Published by Bob Gustafson

Understanding Investment Risk for Financial Success

Investment risk refers to the possibility of losing some or all of the money you have invested in a particular asset or security. The higher the risk we are willing to take, the higher the return we can expect to receive and vice versa. All investments come with some degree of risk, and the challenge is that individuals have differing attitudes toward risk, some are very tolerant, others not so much.

One thing to remember. We know the nature of the stock market is volatile. It will fluctuate up and down, and no one can predict with certainty what it’s going to do in the short run. But experts agree in the longer run stocks outperform more conservative investments and outpace the effects of inflation.

What is risk capacity?

Risk capacity is how much risk you need to take to hit a specific financial objective. 

Let’s say you’re fifty years old and you want to retire around sixty-five years old. You’ve currently saved five hundred thousand. And you need to hit a certain target by the time you retire. So, you calculate the numbers and you’ve learned that you need to get a ten percent annualized rate of return to hit your desired number. Ten percent represents what you need each year to meet your objective.

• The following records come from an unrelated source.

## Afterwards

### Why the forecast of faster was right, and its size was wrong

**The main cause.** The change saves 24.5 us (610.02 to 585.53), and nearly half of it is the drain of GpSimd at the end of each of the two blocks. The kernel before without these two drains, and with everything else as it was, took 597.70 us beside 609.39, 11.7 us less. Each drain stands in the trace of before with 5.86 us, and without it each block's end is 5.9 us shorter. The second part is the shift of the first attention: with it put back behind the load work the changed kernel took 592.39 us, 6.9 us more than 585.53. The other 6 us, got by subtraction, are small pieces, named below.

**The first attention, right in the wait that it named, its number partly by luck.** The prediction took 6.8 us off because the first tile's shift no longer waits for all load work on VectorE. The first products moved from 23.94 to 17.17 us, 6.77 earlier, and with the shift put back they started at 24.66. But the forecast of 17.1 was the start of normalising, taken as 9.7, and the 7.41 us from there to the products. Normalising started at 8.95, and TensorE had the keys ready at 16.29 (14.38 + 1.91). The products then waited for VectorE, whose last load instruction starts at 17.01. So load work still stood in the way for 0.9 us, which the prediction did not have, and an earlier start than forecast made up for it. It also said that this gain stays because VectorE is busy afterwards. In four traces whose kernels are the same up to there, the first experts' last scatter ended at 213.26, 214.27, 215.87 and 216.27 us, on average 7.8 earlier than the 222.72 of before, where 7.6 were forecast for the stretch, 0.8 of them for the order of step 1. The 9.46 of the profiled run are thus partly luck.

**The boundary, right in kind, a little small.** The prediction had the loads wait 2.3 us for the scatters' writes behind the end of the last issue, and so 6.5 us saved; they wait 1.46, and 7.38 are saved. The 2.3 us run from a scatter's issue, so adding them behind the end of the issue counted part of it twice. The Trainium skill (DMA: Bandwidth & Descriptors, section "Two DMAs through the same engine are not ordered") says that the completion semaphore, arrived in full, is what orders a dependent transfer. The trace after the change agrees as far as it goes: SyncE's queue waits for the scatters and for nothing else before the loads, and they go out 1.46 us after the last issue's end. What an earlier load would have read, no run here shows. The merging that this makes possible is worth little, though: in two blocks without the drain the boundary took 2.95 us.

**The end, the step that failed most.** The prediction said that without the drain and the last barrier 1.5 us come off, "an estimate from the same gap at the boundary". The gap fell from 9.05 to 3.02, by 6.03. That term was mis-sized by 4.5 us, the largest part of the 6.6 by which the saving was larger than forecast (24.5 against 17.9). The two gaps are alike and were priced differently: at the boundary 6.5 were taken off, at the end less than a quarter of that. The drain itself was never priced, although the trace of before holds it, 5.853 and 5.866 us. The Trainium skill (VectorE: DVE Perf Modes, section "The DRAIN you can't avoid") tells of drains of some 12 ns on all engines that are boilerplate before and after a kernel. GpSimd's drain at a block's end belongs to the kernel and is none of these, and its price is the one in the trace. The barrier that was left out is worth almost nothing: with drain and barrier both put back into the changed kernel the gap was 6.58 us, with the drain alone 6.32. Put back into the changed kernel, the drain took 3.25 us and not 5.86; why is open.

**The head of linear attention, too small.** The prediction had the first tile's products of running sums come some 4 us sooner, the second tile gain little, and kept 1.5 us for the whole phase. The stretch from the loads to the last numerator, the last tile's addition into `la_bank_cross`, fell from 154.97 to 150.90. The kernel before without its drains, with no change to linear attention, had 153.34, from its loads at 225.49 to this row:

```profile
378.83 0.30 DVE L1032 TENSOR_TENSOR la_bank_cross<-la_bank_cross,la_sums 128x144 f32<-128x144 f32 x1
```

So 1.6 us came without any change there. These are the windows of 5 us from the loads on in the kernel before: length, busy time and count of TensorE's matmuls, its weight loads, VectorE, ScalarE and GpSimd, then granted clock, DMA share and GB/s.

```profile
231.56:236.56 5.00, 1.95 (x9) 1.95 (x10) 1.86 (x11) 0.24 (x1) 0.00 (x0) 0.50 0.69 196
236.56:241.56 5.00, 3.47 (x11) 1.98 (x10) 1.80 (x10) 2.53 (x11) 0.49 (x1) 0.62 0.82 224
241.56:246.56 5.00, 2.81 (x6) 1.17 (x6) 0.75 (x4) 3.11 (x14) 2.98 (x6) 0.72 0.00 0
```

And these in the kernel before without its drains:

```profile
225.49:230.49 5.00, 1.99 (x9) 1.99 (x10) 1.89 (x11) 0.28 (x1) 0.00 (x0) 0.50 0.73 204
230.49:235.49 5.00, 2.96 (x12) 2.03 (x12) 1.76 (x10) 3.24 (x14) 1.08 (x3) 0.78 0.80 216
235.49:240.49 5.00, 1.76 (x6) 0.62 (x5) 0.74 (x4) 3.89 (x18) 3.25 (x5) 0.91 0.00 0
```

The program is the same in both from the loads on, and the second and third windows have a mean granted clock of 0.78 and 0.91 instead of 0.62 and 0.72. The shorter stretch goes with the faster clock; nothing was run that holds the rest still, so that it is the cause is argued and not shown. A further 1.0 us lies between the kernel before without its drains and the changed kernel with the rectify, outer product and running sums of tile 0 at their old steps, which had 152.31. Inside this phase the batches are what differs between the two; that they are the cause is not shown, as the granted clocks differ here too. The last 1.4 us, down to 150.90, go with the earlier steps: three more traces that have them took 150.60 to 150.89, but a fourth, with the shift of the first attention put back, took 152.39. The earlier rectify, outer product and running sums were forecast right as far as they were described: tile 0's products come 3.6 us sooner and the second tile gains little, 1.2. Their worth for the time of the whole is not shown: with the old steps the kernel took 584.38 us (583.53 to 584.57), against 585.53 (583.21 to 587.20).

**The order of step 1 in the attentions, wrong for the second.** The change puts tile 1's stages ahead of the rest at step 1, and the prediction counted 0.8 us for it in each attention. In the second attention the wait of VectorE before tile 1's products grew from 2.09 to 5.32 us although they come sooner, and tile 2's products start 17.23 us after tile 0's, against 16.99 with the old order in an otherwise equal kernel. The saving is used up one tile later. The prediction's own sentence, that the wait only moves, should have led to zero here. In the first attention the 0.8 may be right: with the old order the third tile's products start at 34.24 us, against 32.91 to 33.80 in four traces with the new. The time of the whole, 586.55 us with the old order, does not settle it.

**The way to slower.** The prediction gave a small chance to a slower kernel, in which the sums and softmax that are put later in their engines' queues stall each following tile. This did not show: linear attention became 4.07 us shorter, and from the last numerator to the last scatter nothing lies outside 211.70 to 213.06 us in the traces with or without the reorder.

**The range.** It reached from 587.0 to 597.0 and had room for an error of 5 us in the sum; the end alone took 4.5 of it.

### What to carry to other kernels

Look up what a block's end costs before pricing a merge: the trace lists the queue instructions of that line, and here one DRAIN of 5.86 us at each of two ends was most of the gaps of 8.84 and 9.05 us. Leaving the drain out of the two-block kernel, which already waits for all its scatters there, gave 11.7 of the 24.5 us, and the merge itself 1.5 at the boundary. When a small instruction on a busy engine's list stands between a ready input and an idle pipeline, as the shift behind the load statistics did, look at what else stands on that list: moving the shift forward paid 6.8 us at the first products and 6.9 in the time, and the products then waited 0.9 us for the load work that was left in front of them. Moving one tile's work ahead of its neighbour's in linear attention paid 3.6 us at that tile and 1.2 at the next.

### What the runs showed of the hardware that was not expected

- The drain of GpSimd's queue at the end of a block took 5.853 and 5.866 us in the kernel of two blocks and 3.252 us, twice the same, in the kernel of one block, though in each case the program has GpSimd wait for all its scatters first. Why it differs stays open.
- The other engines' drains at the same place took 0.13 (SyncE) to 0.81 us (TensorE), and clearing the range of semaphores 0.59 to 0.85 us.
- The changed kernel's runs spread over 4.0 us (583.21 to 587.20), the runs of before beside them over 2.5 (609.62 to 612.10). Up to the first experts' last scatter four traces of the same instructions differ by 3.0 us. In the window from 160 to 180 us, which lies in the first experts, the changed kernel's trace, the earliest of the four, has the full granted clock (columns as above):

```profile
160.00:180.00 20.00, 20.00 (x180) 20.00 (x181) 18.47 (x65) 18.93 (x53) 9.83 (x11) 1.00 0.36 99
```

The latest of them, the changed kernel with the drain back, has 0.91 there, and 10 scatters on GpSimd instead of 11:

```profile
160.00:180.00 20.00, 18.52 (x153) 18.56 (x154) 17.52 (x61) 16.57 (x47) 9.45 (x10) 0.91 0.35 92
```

Once you know that your risk capacity is ten percent. Then, it’s time to figure out your risk tolerance.

What is risk tolerance?

Investment risk is a crucial factor to consider when determining your risk tolerance, which is your ability to handle the potential losses that may result from investment decisions. Determining your personal risk tolerance is an important consideration because it helps determine what types of investments are suitable. So, if you’re a conservative person by nature, your risk tolerance in investing will likely follow suit. Thus, you may not want to be overly aggressive with stocks because it would be difficult for you to accept significant losses.

Let’s use the same scenario outlined above. You know you need a ten percent rate of return each year to hit your target. But there’s volatility in your asset allocations. So, risk tolerance is the amount you can stand to lose (and be comfortable with) within your asset allocations and still reach your objective.  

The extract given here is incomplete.